Monocular shape-from-polarization (SfP) leverages the intrinsic relationship between light polarization properties and surface geometry to recover surface normals from single-view polarized images, providing a compact and robust approach for three-dimensional (3D) reconstruction. Despite its potential, existing monocular SfP methods suffer from azimuth angle ambiguity, an inherent limitation of polarization analysis, that severely compromises reconstruction accuracy and stability. This paper introduces a novel segmentation-driven monocular SfP (SMSfP) framework that reformulates global shape recovery into a set of local reconstructions over adaptively segmented convex sub-regions. Specifically, a polarization-aided adaptive region growing (PARG) segmentation strategy is proposed to decompose the global convexity assumption into locally convex regions, effectively suppressing azimuth ambiguities and preserving surface continuity. Furthermore, a multi-scale fusion convexity prior (MFCP) constraint is developed to ensure local surface consistency and enhance the recovery of fine textural and structural details.
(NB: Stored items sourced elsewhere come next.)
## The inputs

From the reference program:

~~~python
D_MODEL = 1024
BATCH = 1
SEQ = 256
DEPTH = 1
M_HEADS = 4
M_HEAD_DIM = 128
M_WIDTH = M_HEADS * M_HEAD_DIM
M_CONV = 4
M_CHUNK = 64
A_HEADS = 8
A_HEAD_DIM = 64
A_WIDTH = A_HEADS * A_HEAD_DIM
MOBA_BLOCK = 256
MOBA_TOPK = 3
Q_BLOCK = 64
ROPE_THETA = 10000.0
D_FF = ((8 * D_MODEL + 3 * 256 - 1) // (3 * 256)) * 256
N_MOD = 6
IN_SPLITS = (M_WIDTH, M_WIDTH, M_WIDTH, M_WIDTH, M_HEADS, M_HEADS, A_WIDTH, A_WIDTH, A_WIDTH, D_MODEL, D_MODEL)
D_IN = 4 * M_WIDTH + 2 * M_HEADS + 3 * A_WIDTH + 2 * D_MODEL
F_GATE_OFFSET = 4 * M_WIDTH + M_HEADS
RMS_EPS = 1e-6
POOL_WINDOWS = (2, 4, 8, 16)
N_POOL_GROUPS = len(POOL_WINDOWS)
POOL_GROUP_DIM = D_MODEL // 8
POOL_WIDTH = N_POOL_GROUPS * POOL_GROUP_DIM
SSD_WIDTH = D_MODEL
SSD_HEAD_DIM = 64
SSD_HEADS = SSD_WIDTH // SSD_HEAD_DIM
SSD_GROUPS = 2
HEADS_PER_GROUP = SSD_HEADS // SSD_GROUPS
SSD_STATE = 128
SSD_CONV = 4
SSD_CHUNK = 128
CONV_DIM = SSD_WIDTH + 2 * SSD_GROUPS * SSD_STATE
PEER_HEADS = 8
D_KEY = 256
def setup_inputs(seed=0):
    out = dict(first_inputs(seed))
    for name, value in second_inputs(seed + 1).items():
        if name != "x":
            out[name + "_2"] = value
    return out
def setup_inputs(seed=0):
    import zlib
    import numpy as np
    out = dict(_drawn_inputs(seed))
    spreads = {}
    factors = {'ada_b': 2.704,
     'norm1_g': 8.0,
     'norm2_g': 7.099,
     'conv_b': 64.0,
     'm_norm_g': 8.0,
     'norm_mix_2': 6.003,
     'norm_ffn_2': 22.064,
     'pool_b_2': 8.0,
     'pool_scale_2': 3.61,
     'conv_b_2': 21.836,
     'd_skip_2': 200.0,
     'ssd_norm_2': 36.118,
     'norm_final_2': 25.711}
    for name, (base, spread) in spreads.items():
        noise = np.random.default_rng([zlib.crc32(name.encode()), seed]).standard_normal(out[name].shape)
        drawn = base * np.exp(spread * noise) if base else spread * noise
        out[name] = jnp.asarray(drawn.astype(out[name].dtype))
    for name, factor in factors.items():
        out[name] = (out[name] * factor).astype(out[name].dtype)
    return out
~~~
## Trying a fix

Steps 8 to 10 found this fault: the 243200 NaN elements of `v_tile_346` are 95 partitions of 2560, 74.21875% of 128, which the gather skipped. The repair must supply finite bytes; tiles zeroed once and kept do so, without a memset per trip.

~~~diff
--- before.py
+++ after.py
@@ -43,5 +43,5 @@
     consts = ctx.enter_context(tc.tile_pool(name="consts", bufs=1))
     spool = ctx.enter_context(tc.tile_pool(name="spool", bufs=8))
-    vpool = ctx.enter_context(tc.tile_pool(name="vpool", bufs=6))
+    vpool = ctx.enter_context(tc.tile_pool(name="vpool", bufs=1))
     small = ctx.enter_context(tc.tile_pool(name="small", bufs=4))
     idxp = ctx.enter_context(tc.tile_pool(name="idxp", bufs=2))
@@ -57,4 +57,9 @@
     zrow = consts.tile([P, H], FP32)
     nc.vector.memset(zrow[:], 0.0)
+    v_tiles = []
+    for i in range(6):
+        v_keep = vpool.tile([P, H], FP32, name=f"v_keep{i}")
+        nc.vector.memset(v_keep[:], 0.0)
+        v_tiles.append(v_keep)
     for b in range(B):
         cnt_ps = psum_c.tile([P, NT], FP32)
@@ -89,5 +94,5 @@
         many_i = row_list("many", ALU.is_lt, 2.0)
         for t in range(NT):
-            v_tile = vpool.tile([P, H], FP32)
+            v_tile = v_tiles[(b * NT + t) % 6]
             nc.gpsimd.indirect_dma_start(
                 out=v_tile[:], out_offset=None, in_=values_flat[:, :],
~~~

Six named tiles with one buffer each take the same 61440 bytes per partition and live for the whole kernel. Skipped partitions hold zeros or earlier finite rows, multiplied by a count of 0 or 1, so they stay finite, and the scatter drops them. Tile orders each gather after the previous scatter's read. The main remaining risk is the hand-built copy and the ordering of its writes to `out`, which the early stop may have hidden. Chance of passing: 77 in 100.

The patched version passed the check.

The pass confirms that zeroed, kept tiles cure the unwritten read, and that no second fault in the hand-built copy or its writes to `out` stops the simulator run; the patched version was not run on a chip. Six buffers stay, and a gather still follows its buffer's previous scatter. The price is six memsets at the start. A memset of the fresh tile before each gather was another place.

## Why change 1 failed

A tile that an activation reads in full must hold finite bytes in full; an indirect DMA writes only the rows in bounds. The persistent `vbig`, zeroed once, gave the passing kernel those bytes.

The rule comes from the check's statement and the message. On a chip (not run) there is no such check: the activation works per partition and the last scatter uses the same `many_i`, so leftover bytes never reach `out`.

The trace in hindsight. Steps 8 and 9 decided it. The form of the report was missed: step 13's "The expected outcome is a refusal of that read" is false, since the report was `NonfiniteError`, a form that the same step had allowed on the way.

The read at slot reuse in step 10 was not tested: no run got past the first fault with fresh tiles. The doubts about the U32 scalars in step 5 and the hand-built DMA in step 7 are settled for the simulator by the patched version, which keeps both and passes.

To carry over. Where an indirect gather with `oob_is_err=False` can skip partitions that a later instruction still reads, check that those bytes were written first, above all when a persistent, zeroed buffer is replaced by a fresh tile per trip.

Extensive experiments on both synthetic and real-world datasets validate the proposed approach, showing significant improvements in disambiguation accuracy and geometric fidelity compared with existing physics-based monocular SfP techniques.
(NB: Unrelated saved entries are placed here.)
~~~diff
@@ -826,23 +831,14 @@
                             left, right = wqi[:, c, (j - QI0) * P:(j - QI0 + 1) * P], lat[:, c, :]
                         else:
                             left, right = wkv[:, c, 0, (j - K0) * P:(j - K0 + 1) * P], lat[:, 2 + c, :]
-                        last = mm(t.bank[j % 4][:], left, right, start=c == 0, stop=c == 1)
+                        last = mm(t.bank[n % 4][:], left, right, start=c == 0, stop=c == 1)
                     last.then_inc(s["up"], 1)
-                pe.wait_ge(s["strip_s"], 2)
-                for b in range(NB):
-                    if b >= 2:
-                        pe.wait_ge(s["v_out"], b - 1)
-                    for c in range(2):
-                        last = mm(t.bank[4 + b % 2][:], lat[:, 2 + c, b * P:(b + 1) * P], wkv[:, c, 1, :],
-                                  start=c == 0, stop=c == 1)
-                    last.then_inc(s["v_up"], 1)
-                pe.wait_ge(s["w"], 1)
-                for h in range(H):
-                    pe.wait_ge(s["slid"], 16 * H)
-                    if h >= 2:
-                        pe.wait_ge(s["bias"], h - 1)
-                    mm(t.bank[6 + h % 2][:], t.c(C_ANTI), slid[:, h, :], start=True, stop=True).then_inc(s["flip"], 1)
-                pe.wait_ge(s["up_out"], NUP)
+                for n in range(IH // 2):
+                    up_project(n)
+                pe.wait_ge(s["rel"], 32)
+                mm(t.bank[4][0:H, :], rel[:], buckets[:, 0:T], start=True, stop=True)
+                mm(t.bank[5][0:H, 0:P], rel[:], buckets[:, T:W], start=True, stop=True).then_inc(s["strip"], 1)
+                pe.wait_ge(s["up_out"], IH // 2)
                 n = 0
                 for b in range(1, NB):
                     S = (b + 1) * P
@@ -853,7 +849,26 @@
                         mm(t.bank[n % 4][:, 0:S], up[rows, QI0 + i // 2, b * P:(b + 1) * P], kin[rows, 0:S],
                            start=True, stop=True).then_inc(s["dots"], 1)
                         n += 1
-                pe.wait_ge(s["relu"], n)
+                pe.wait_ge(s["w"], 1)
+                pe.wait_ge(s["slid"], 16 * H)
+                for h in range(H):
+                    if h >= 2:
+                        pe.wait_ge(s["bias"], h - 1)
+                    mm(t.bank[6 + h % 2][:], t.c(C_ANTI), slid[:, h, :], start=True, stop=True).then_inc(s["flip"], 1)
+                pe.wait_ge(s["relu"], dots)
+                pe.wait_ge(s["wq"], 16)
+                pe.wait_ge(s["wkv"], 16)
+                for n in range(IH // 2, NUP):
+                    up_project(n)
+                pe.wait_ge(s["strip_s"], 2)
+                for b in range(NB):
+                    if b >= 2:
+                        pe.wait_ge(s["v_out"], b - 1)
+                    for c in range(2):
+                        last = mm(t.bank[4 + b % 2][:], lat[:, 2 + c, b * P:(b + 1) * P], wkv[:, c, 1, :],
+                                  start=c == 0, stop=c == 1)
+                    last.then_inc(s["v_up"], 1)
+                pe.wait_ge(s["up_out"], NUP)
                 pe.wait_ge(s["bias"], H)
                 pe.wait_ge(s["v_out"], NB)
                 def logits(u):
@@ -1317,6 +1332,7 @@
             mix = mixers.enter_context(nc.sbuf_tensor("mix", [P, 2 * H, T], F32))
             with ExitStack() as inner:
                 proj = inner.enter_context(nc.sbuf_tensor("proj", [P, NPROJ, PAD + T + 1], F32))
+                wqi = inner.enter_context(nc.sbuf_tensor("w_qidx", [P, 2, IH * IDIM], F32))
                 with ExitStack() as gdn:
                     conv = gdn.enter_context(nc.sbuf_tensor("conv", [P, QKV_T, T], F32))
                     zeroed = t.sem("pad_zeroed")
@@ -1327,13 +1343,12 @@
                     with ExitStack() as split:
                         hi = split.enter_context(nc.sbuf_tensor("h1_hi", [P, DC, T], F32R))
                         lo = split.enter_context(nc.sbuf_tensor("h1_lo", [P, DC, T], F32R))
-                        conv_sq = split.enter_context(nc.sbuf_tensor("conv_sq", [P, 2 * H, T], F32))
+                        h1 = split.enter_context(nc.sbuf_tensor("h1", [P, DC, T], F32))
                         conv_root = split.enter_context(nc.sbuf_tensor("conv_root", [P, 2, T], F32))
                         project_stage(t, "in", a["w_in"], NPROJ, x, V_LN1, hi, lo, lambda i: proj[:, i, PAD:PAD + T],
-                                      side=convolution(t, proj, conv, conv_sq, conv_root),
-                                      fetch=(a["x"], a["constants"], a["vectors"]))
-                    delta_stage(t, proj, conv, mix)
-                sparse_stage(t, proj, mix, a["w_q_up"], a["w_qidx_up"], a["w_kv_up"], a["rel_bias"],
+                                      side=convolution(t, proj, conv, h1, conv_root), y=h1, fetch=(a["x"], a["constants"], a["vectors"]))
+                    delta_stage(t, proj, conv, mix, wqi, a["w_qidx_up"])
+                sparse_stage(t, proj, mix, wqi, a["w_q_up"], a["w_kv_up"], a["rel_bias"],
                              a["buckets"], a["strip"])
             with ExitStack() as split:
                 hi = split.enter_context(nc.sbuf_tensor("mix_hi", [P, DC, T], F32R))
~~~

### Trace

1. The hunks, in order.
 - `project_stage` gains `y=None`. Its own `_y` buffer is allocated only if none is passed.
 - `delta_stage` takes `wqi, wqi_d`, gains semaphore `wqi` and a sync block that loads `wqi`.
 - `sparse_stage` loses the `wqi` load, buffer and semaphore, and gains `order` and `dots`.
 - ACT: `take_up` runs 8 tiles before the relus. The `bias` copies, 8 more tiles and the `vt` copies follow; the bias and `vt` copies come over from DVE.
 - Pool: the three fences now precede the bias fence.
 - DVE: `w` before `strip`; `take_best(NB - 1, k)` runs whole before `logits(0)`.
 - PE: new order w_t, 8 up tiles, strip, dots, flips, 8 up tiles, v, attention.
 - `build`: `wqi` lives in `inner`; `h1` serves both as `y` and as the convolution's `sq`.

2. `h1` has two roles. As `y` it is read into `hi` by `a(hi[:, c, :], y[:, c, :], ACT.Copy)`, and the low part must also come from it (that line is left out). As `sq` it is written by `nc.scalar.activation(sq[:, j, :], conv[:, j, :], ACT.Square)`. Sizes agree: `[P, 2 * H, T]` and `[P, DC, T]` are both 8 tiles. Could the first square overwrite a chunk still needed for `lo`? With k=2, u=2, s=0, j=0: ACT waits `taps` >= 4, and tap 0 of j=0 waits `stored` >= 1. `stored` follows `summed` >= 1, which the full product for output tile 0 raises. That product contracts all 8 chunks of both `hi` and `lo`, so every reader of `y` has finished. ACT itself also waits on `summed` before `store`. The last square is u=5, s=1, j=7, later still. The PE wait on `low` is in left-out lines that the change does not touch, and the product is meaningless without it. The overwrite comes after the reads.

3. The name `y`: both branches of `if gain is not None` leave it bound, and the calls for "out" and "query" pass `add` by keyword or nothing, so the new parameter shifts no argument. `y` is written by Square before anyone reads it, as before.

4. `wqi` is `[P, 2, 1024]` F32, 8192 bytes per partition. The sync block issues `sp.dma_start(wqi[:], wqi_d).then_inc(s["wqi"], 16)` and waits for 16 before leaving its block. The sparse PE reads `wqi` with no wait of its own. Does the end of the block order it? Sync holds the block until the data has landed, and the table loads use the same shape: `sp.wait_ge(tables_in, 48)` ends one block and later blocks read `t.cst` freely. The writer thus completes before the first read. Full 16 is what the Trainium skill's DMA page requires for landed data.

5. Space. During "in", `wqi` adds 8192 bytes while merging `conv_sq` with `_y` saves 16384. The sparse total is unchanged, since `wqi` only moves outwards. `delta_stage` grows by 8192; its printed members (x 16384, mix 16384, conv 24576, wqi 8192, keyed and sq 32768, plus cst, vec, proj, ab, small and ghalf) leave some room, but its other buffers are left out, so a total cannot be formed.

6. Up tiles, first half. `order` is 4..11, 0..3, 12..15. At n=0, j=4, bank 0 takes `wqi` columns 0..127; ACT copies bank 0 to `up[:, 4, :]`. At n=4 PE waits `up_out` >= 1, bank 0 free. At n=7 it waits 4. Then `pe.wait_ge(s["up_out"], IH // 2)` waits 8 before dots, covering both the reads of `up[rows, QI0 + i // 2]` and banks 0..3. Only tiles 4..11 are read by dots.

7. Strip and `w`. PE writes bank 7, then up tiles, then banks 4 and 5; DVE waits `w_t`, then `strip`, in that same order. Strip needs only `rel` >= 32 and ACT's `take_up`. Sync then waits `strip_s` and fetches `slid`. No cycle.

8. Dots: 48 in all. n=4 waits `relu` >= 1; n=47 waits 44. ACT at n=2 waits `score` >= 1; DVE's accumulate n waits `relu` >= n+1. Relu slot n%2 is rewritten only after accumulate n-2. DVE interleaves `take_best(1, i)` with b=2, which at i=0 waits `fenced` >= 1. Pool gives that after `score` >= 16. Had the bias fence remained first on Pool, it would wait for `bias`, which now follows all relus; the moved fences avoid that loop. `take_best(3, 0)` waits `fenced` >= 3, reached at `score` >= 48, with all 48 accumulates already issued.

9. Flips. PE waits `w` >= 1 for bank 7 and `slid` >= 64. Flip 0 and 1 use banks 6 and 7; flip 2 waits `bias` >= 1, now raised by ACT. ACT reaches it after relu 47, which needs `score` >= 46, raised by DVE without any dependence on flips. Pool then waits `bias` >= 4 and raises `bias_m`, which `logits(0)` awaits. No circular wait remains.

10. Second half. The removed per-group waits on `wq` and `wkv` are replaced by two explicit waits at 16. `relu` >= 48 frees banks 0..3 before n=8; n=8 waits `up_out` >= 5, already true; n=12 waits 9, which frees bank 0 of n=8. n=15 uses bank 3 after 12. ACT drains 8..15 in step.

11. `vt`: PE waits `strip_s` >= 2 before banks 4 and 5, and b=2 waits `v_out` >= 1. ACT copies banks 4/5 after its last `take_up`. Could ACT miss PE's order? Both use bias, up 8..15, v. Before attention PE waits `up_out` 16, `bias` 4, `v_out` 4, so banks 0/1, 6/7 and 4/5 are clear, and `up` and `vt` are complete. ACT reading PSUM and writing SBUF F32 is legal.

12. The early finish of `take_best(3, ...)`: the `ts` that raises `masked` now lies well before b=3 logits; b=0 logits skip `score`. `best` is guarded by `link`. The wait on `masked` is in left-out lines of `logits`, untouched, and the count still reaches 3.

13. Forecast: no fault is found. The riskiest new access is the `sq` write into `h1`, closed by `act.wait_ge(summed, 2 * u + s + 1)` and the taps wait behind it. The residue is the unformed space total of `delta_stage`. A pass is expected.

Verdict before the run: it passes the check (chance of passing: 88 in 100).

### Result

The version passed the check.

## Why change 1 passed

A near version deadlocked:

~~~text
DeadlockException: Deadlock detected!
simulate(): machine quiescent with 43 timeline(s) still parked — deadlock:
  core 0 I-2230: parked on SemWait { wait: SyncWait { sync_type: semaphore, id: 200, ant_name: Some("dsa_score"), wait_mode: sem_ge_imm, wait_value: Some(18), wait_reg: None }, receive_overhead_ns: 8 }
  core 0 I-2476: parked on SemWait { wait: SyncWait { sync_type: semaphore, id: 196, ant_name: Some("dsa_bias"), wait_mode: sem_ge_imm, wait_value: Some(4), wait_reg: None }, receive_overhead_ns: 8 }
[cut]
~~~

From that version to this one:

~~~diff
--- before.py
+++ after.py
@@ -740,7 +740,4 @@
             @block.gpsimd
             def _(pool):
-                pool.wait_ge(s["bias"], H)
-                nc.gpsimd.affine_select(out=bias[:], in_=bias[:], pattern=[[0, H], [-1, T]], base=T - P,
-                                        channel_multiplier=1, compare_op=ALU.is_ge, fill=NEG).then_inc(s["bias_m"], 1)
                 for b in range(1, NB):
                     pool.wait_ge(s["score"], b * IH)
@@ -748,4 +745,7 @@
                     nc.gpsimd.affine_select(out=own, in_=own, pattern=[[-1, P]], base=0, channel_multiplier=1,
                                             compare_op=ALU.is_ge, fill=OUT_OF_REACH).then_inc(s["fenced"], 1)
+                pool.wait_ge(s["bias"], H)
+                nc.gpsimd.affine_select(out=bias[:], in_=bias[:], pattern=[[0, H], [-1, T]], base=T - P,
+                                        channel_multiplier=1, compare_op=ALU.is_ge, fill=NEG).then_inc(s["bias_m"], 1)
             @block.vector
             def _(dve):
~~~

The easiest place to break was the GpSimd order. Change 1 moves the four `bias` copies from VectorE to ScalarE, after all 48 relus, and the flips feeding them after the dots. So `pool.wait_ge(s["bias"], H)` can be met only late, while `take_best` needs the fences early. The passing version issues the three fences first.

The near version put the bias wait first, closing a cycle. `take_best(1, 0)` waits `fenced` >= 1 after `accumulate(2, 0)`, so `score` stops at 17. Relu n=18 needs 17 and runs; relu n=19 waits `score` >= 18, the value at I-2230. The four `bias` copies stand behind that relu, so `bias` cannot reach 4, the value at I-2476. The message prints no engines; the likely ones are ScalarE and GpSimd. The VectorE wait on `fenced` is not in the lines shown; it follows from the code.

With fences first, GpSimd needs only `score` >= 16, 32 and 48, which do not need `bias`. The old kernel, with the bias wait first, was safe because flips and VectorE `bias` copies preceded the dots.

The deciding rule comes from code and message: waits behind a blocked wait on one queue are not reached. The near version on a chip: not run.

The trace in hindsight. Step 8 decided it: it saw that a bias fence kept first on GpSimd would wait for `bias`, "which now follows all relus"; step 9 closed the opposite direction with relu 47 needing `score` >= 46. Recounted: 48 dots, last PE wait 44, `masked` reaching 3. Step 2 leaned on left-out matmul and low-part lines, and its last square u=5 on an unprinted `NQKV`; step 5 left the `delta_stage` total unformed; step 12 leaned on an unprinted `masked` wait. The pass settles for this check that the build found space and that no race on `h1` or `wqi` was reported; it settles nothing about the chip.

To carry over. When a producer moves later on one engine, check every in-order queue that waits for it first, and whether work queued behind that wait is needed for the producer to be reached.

翻译：单目偏振三维重建（SfP）利用光偏振特性与表面几何之间的内在关联，从单视角偏振图像中恢复表面法线，为三维重建提供了一种紧凑且鲁棒的方法。尽管具有潜力，现有单目SfP方法受限于偏振分析固有的方位角模糊性问题，严重影响了重建精度与稳定性。本文提出一种新颖的分割驱动单目SfP（SMSfP）框架，将全局形状恢复问题转化为在自适应分割的凸子区域上进行局部重建的集合。具体而言，我们提出一种偏振辅助自适应区域生长（PARG）分割策略，将全局凸性假设分解为局部凸区域，有效抑制方位角模糊性并保持表面连续性。此外，本文开发了多尺度融合凸性先验（MFCP）约束，以确保局部表面一致性并增强细微纹理与结构细节的恢复能力。在合成与真实数据集上的大量实验验证了所提方法的有效性，相较于现有基于物理的单目SfP技术，本方法在解歧精度与几何保真度方面均展现出显著提升。